WORK REQUIRED
Copy every record that appears below, exactly as it stands.

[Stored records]
########################################

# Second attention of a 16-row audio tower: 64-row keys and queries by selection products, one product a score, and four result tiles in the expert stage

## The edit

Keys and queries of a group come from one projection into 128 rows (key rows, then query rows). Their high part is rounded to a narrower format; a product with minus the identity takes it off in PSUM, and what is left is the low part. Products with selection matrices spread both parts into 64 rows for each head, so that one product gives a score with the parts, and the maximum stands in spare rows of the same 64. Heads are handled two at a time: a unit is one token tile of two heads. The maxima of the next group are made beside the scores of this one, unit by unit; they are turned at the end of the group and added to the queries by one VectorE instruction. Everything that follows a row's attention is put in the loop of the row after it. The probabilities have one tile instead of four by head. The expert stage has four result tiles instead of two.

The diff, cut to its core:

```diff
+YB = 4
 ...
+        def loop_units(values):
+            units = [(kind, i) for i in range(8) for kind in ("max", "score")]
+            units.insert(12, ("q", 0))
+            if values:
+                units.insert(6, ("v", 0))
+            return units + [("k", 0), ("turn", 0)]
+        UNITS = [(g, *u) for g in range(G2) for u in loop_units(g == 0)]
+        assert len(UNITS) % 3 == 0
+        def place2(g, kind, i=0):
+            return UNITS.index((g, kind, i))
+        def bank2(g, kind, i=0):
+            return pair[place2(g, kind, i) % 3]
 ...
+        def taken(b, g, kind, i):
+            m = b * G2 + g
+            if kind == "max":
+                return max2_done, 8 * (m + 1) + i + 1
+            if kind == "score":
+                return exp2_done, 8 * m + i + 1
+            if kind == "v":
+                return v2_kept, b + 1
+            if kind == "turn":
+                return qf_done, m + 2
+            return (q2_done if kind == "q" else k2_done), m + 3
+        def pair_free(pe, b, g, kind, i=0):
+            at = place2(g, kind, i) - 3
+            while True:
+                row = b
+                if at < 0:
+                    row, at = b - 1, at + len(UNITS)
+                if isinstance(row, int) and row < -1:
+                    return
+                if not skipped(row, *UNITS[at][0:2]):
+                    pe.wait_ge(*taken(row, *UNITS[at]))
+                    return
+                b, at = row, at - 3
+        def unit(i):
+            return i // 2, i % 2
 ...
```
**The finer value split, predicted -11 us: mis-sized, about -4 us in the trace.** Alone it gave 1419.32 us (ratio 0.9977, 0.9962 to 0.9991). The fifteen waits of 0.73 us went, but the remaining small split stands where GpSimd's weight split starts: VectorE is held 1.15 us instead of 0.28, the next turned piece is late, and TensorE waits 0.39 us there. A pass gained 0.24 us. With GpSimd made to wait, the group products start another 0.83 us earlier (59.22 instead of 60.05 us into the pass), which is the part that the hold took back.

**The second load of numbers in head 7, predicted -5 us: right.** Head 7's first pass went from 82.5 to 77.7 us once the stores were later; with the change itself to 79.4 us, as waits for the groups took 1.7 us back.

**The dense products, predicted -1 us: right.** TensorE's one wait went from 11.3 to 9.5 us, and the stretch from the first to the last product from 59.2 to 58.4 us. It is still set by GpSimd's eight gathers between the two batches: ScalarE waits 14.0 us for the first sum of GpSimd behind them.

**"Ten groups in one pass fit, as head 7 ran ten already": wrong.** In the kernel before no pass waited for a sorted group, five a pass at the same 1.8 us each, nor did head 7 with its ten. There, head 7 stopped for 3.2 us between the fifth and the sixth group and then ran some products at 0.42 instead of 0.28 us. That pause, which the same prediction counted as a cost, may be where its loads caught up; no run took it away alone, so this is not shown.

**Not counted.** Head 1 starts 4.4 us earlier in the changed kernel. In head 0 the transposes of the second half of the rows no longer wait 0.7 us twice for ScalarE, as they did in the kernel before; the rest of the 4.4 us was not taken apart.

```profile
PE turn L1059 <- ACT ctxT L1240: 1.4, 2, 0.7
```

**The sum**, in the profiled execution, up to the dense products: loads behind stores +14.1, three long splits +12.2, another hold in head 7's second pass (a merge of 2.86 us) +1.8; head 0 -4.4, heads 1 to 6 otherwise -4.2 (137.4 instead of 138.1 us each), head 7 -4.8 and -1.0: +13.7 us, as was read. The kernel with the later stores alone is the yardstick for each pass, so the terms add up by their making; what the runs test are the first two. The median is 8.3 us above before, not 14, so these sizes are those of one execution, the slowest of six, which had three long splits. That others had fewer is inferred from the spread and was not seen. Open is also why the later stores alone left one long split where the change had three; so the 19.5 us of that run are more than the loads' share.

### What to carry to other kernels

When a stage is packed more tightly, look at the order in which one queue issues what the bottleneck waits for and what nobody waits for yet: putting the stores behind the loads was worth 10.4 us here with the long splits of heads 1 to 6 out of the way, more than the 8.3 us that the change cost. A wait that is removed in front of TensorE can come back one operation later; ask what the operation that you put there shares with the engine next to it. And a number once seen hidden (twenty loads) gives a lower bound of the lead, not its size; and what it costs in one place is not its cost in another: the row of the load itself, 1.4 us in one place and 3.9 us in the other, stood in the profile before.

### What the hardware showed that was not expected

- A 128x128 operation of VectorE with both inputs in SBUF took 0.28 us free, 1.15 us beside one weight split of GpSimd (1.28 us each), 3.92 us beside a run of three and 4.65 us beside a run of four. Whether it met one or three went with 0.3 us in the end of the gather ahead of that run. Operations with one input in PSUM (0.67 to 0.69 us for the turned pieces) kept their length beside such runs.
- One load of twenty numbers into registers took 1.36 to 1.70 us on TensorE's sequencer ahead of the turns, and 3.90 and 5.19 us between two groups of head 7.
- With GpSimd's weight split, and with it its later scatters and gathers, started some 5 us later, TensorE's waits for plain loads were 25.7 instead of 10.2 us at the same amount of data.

########################################

PROBLEM SOLUTION
# Second attention of a 16-row audio tower: 64-row keys and queries by selection products, one product a score, and four result tiles in the expert stage

## The edit

Keys and queries of a group come from one projection into 128 rows (key rows, then query rows). Their high part is rounded to a narrower format; a product with minus the identity takes it off in PSUM, and what is left is the low part. Products with selection matrices spread both parts into 64 rows for each head, so that one product gives a score with the parts, and the maximum stands in spare rows of the same 64. Heads are handled two at a time: a unit is one token tile of two heads. The maxima of the next group are made beside the scores of this one, unit by unit; they are turned at the end of the group and added to the queries by one VectorE instruction. Everything that follows a row's attention is put in the loop of the row after it. The probabilities have one tile instead of four by head. The expert stage has four result tiles instead of two.

The diff, cut to its core:

```diff
+YB = 4
 ...
+        def loop_units(values):
+            units = [(kind, i) for i in range(8) for kind in ("max", "score")]
+            units.insert(12, ("q", 0))
+            if values:
+                units.insert(6, ("v", 0))
+            return units + [("k", 0), ("turn", 0)]
+        UNITS = [(g, *u) for g in range(G2) for u in loop_units(g == 0)]
+        assert len(UNITS) % 3 == 0
+        def place2(g, kind, i=0):
+            return UNITS.index((g, kind, i))
+        def bank2(g, kind, i=0):
+            return pair[place2(g, kind, i) % 3]
 ...
+        def taken(b, g, kind, i):
+            m = b * G2 + g
+            if kind == "max":
+                return max2_done, 8 * (m + 1) + i + 1
+            if kind == "score":
+                return exp2_done, 8 * m + i + 1
+            if kind == "v":
+                return v2_kept, b + 1
+            if kind == "turn":
+                return qf_done, m + 2
+            return (q2_done if kind == "q" else k2_done), m + 3
+        def pair_free(pe, b, g, kind, i=0):
+            at = place2(g, kind, i) - 3
+            while True:
+                row = b
+                if at < 0:
+                    row, at = b - 1, at + len(UNITS)
+                if isinstance(row, int) and row < -1:
+                    return
+                if not skipped(row, *UNITS[at][0:2]):
+                    pe.wait_ge(*taken(row, *UNITS[at]))
+                    return
+                b, at = row, at - 3
+        def unit(i):
+            return i // 2, i % 2
 ...
```
**The finer value split, predicted -11 us: mis-sized, about -4 us in the trace.** Alone it gave 1419.32 us (ratio 0.9977, 0.9962 to 0.9991). The fifteen waits of 0.73 us went, but the remaining small split stands where GpSimd's weight split starts: VectorE is held 1.15 us instead of 0.28, the next turned piece is late, and TensorE waits 0.39 us there. A pass gained 0.24 us. With GpSimd made to wait, the group products start another 0.83 us earlier (59.22 instead of 60.05 us into the pass), which is the part that the hold took back.

**The second load of numbers in head 7, predicted -5 us: right.** Head 7's first pass went from 82.5 to 77.7 us once the stores were later; with the change itself to 79.4 us, as waits for the groups took 1.7 us back.

**The dense products, predicted -1 us: right.** TensorE's one wait went from 11.3 to 9.5 us, and the stretch from the first to the last product from 59.2 to 58.4 us. It is still set by GpSimd's eight gathers between the two batches: ScalarE waits 14.0 us for the first sum of GpSimd behind them.

**"Ten groups in one pass fit, as head 7 ran ten already": wrong.** In the kernel before no pass waited for a sorted group, five a pass at the same 1.8 us each, nor did head 7 with its ten. There, head 7 stopped for 3.2 us between the fifth and the sixth group and then ran some products at 0.42 instead of 0.28 us. That pause, which the same prediction counted as a cost, may be where its loads caught up; no run took it away alone, so this is not shown.

**Not counted.** Head 1 starts 4.4 us earlier in the changed kernel. In head 0 the transposes of the second half of the rows no longer wait 0.7 us twice for ScalarE, as they did in the kernel before; the rest of the 4.4 us was not taken apart.

```profile
PE turn L1059 <- ACT ctxT L1240: 1.4, 2, 0.7
```

**The sum**, in the profiled execution, up to the dense products: loads behind stores +14.1, three long splits +12.2, another hold in head 7's second pass (a merge of 2.86 us) +1.8; head 0 -4.4, heads 1 to 6 otherwise -4.2 (137.4 instead of 138.1 us each), head 7 -4.8 and -1.0: +13.7 us, as was read. The kernel with the later stores alone is the yardstick for each pass, so the terms add up by their making; what the runs test are the first two. The median is 8.3 us above before, not 14, so these sizes are those of one execution, the slowest of six, which had three long splits. That others had fewer is inferred from the spread and was not seen. Open is also why the later stores alone left one long split where the change had three; so the 19.5 us of that run are more than the loads' share.

### What to carry to other kernels

When a stage is packed more tightly, look at the order in which one queue issues what the bottleneck waits for and what nobody waits for yet: putting the stores behind the loads was worth 10.4 us here with the long splits of heads 1 to 6 out of the way, more than the 8.3 us that the change cost. A wait that is removed in front of TensorE can come back one operation later; ask what the operation that you put there shares with the engine next to it. And a number once seen hidden (twenty loads) gives a lower bound of the lead, not its size; and what it costs in one place is not its cost in another: the row of the load itself, 1.4 us in one place and 3.9 us in the other, stood in the profile before.

### What the hardware showed that was not expected

- A 128x128 operation of VectorE with both inputs in SBUF took 0.28 us free, 1.15 us beside one weight split of GpSimd (1.28 us each), 3.92 us beside a run of three and 4.65 us beside a run of four. Whether it met one or three went with 0.3 us in the end of the gather ahead of that run. Operations with one input in PSUM (0.67 to 0.69 us for the turned pieces) kept their length beside such runs.
- One load of twenty numbers into registers took 1.36 to 1.70 us on TensorE's sequencer ahead of the turns, and 3.90 and 5.19 us between two groups of head 7.
- With GpSimd's weight split, and with it its later scatters and gathers, started some 5 us later, TensorE's waits for plain loads were 25.7 instead of 10.2 us at the same amount of data.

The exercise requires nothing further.